For the sake of My servant Jacob,
Israel My chosen one,
I call you by name, I hail you by title,
though you have not known Me.
I am the LORD and there is none else;
Beside Me, there is no god.
I engird you, though you have not known Me…
— Jewish Publication Society Translation
For the sake of my servant Jacob,
and Israel my chosen,
I call you by your name,
I surname you, though you do not know me.

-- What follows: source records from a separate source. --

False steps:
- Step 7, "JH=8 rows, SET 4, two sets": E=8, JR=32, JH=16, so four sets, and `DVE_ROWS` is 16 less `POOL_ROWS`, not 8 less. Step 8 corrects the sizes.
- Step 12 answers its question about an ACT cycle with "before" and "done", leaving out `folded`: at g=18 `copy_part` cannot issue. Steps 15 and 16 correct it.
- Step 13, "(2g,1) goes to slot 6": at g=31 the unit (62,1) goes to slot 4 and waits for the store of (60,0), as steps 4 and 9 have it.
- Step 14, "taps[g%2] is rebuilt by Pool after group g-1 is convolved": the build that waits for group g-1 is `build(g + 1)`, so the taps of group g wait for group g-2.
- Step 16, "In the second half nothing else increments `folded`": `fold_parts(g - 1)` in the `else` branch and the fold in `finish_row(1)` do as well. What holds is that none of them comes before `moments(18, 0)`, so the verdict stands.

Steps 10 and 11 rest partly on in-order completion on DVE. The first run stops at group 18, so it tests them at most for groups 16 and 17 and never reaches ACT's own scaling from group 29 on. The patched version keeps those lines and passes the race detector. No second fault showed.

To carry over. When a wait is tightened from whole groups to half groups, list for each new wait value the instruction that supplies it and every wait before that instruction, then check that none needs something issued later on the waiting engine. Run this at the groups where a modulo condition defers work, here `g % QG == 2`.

I am the LORD, and there is no other;
besides me there is no god.
I arm you, though you do not know me…
— New Revised Standard Version
For the sake of Jacob my servant,
of Israel my chosen,
I summon you by name
and bestow on you a title of honor,
though you do not acknowledge me.
I am the LORD, and there is no other;
apart from me there is no God.
I will strengthen you,
though you have not acknowledged me…
— New International Version
Here is my question: These three translations all suggest slightly different connotations of the breakdown of human knowledge of the Divine. Is God “not known,” “not knowable,” or “not acknowledged”? The implications for apophatic mysticism are fairly evident: does Isaiah’s prophecy point to God’s essential hiddenness, or merely to humanity’s stubborn failure to “acknowledge” God? What would the sense of the original Hebrew text suggest? Or is it sufficiently rich enough that each of these translations is “correct,” implying that Isaiah brilliantly zeroes in on the relationship between God’s hiddenness and humanity’s incapacity (or unwillingness) to know God?
Any insight that any Hebrew scholar could provide would be most appreciated. If you’d rather not leave a comment on the blog, please email me at mccolman <at> anamchara <dot> com. Thank you!

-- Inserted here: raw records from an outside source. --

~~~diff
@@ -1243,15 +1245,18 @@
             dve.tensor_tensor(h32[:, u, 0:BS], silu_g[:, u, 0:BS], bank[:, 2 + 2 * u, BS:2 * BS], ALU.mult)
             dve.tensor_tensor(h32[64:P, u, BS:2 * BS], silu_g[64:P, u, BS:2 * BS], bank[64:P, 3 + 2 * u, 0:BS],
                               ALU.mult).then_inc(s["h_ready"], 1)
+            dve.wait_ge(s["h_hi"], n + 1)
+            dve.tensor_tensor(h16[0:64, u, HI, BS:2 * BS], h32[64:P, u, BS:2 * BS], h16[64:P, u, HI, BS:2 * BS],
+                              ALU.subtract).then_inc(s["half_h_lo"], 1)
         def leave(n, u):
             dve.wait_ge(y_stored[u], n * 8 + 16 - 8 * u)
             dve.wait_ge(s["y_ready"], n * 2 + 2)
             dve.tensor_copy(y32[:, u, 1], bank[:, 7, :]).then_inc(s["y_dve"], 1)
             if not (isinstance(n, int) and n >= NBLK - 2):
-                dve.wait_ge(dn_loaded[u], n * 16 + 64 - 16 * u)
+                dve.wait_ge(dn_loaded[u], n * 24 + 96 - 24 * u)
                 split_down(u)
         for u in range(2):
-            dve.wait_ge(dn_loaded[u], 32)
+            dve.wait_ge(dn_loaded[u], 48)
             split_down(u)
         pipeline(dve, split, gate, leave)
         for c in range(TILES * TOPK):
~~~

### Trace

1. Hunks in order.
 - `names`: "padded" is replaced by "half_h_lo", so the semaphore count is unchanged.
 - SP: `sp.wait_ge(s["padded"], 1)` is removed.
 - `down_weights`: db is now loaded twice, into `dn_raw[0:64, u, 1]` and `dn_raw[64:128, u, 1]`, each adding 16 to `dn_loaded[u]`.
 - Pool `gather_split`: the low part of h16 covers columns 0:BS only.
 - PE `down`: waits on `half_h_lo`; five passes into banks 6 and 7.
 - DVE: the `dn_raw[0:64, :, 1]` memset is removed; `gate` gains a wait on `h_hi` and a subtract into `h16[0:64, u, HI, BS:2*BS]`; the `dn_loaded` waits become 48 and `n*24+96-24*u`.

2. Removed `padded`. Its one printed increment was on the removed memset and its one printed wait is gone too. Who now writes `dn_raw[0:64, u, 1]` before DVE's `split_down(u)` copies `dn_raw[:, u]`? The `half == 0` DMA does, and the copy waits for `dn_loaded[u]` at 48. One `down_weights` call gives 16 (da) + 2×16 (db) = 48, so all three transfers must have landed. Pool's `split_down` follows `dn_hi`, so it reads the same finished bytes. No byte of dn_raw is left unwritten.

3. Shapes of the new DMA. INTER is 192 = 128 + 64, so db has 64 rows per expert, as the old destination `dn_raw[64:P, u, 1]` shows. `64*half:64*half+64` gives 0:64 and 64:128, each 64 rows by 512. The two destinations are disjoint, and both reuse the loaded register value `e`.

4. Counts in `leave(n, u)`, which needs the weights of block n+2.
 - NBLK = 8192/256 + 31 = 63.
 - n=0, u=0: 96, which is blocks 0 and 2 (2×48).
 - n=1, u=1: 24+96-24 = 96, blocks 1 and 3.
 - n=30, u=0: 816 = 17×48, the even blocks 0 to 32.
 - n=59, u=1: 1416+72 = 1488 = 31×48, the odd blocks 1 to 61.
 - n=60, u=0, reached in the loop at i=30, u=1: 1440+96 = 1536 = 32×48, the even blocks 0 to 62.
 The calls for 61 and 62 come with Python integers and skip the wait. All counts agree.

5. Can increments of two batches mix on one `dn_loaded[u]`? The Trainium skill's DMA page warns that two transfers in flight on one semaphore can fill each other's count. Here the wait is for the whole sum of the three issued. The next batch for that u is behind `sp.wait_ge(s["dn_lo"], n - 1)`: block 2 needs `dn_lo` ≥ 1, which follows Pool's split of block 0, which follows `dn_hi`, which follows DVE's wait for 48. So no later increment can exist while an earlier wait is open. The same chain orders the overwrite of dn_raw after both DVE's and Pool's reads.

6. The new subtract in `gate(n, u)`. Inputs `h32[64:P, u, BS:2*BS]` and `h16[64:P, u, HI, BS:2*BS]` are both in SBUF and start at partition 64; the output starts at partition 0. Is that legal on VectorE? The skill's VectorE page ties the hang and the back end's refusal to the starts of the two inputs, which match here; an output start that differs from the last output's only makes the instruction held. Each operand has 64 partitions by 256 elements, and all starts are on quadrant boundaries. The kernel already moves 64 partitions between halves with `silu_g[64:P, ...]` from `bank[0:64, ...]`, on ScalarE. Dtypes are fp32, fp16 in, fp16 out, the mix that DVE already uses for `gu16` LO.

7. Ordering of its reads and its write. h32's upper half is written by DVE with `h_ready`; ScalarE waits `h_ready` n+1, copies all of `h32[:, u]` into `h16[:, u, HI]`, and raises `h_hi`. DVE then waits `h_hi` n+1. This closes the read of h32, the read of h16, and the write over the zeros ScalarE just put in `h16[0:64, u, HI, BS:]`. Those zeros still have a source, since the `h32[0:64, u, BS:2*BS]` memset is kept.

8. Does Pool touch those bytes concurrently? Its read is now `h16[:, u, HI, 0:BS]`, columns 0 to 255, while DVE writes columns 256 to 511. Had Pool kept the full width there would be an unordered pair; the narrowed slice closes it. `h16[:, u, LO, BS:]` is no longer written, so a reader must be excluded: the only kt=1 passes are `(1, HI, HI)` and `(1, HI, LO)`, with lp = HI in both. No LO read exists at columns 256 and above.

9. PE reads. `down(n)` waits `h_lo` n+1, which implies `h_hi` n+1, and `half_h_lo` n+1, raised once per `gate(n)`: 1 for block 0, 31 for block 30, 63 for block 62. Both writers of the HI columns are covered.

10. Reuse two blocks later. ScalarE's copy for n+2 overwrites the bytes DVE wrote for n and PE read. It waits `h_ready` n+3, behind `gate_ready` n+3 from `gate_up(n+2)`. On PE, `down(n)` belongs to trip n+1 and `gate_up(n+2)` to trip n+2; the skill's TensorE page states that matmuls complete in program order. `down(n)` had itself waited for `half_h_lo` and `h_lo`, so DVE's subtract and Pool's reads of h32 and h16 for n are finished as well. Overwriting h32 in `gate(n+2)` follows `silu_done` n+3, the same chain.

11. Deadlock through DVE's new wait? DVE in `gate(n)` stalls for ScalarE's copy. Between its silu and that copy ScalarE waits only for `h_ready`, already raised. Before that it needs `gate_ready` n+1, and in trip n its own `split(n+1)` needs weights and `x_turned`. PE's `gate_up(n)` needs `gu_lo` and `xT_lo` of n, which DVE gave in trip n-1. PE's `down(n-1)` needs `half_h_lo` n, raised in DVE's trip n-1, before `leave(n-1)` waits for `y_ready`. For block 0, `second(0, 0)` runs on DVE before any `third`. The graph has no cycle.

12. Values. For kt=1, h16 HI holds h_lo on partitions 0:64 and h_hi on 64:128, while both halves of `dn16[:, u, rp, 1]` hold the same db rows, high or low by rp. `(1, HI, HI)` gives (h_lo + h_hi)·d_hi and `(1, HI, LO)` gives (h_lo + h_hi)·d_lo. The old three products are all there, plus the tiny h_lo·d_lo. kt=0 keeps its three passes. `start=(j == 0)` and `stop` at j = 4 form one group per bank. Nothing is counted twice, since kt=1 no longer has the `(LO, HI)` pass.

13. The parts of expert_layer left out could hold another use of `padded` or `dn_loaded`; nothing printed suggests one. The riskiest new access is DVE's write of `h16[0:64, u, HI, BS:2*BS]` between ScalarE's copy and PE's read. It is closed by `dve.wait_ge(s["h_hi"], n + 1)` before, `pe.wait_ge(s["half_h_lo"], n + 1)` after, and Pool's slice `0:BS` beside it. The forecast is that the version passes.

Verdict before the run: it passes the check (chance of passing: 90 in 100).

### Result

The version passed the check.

Addendum: My friend Linda, who has a Jewish studies degree, points out that in this passage, God is not addressing Israel, but rather Cyrus, king of the Persians. I came across the passage this morning because Isaiah 45:5-8 is the reading for morning prayer on the first Thursday of Advent in the Catholic Liturgy of the Hours. Talk about a classic example of lifting a passage out of context.

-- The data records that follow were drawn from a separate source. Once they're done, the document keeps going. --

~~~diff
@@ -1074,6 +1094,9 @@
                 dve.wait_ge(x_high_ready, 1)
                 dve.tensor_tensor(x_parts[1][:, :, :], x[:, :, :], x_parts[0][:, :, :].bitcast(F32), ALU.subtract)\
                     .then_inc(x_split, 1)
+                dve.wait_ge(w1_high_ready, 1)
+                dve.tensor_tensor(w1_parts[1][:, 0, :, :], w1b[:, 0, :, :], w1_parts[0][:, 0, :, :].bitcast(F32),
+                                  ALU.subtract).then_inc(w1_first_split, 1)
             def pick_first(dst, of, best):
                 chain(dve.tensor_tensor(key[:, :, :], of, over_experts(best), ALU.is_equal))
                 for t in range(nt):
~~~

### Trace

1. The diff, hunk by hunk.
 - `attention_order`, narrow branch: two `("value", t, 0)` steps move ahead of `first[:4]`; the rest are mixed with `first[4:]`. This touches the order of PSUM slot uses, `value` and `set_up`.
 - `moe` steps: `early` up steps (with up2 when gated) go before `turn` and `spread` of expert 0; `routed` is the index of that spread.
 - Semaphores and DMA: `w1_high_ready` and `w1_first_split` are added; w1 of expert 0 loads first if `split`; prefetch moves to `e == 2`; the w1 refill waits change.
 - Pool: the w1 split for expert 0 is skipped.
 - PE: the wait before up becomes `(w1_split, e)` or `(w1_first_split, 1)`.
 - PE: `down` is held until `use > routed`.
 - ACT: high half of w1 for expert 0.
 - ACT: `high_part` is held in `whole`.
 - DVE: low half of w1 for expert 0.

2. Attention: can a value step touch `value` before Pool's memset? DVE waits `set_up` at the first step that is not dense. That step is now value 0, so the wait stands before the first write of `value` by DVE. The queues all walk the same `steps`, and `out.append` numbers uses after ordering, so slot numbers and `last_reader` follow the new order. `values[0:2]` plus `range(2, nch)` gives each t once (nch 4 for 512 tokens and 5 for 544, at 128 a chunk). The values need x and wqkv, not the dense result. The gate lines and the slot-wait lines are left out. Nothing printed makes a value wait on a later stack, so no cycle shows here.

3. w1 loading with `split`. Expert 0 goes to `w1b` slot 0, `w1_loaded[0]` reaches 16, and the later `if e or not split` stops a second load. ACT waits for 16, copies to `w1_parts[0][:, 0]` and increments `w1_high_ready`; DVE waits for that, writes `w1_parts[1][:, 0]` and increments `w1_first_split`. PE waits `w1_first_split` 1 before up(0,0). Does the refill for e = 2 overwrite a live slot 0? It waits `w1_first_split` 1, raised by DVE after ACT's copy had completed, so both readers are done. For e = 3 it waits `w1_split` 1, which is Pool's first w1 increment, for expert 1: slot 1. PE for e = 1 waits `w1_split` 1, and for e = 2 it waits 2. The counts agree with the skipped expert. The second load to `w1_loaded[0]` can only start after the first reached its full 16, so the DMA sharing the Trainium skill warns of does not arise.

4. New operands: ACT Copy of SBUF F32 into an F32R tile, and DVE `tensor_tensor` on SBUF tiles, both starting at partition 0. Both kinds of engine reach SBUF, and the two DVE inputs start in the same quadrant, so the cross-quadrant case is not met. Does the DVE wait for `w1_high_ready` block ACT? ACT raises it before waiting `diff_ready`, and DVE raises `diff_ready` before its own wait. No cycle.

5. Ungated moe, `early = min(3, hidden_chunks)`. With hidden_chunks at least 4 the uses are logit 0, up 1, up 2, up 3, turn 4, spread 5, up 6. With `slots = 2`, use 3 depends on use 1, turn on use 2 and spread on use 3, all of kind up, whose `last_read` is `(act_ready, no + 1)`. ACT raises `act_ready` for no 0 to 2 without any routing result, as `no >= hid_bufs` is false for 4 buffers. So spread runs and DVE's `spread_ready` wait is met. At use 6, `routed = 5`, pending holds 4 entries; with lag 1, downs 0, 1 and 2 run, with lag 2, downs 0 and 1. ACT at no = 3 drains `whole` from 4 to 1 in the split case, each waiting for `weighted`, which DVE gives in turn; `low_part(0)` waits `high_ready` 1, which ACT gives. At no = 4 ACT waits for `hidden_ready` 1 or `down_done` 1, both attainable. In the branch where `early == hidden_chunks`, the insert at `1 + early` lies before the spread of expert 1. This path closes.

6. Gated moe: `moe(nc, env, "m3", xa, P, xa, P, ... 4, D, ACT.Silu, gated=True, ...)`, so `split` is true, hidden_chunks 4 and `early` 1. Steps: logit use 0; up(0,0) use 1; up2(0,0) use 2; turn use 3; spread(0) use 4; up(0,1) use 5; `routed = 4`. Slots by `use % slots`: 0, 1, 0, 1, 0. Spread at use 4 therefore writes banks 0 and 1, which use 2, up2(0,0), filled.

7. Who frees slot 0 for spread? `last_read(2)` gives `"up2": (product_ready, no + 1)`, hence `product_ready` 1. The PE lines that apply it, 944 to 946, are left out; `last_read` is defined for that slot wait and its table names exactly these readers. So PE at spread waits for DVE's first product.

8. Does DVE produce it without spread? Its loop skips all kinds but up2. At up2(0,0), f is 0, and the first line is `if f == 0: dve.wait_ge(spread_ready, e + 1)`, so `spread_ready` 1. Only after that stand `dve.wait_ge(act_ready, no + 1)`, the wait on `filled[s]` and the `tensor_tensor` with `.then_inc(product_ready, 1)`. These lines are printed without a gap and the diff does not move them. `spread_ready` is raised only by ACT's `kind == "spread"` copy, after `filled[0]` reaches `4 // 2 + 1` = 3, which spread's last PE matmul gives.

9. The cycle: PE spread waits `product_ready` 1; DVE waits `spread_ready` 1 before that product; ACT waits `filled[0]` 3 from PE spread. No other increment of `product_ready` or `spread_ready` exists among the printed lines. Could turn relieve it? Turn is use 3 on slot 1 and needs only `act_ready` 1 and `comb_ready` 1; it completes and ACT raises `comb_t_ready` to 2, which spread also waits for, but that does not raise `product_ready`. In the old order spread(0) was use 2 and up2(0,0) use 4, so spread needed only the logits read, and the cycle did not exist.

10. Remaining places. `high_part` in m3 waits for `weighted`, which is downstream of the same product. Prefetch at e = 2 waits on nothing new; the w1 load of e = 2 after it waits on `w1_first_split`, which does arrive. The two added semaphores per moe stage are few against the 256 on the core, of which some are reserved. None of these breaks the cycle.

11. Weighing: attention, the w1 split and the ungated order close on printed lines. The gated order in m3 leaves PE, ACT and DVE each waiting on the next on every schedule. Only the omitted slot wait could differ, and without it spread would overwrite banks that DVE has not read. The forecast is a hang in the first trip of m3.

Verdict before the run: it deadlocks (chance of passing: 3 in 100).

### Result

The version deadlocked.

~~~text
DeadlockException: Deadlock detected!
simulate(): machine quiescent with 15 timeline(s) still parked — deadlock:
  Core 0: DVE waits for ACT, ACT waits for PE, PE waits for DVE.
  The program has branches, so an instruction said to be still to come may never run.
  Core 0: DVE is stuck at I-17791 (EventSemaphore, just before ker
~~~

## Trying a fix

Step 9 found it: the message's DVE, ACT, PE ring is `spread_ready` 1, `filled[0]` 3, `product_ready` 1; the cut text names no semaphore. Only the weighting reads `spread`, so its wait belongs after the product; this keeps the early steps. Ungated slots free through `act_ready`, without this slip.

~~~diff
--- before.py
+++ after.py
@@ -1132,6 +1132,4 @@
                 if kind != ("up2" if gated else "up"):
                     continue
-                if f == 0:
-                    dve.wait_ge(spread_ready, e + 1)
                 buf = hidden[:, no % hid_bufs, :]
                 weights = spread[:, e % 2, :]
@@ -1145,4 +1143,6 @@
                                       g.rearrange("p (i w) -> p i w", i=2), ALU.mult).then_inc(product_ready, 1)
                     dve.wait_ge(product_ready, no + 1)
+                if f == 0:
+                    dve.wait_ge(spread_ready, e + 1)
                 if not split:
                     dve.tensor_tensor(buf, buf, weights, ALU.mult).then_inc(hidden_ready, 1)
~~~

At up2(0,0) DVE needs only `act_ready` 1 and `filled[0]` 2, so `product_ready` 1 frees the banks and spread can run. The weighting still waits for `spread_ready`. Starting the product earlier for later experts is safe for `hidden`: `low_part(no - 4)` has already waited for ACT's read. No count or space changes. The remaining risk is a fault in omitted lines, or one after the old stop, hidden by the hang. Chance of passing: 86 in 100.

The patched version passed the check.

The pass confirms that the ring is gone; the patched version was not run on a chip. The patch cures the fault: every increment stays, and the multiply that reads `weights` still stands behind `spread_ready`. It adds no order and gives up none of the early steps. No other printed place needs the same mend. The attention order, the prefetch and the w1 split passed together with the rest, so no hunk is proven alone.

My friend asked me, “I’m assuming you are saying that this verse is lifted out of context and used in Christian mysticism as a text relating to the relationship between God and humanity?” I can’t speak to its usage through the tradition as a whole, but certainly this “out of context” usage is what appears in the Liturgy for today. Mysticism, heaven knows, has a long history of using scriptural passages out of context. Be that as it may, I’m still curious to hear what other folks might have to say about Biblical ideas about the knowability/unknowability of God — in this passage, or elsewhere.
Given my interest in the relationship between the particularity of the community of believers, and the universality of God’s love and grace for all beings, I suppose even out of context this question remains interesting. What does God have to say to the “outsider”? The passage suggests that God can complete God’s purposes even through those who do not “know/acknowledge” God. But what causes that failure of knowing? Is it our sinfulness, or God’s hiddenness? Always seems to go back to that question.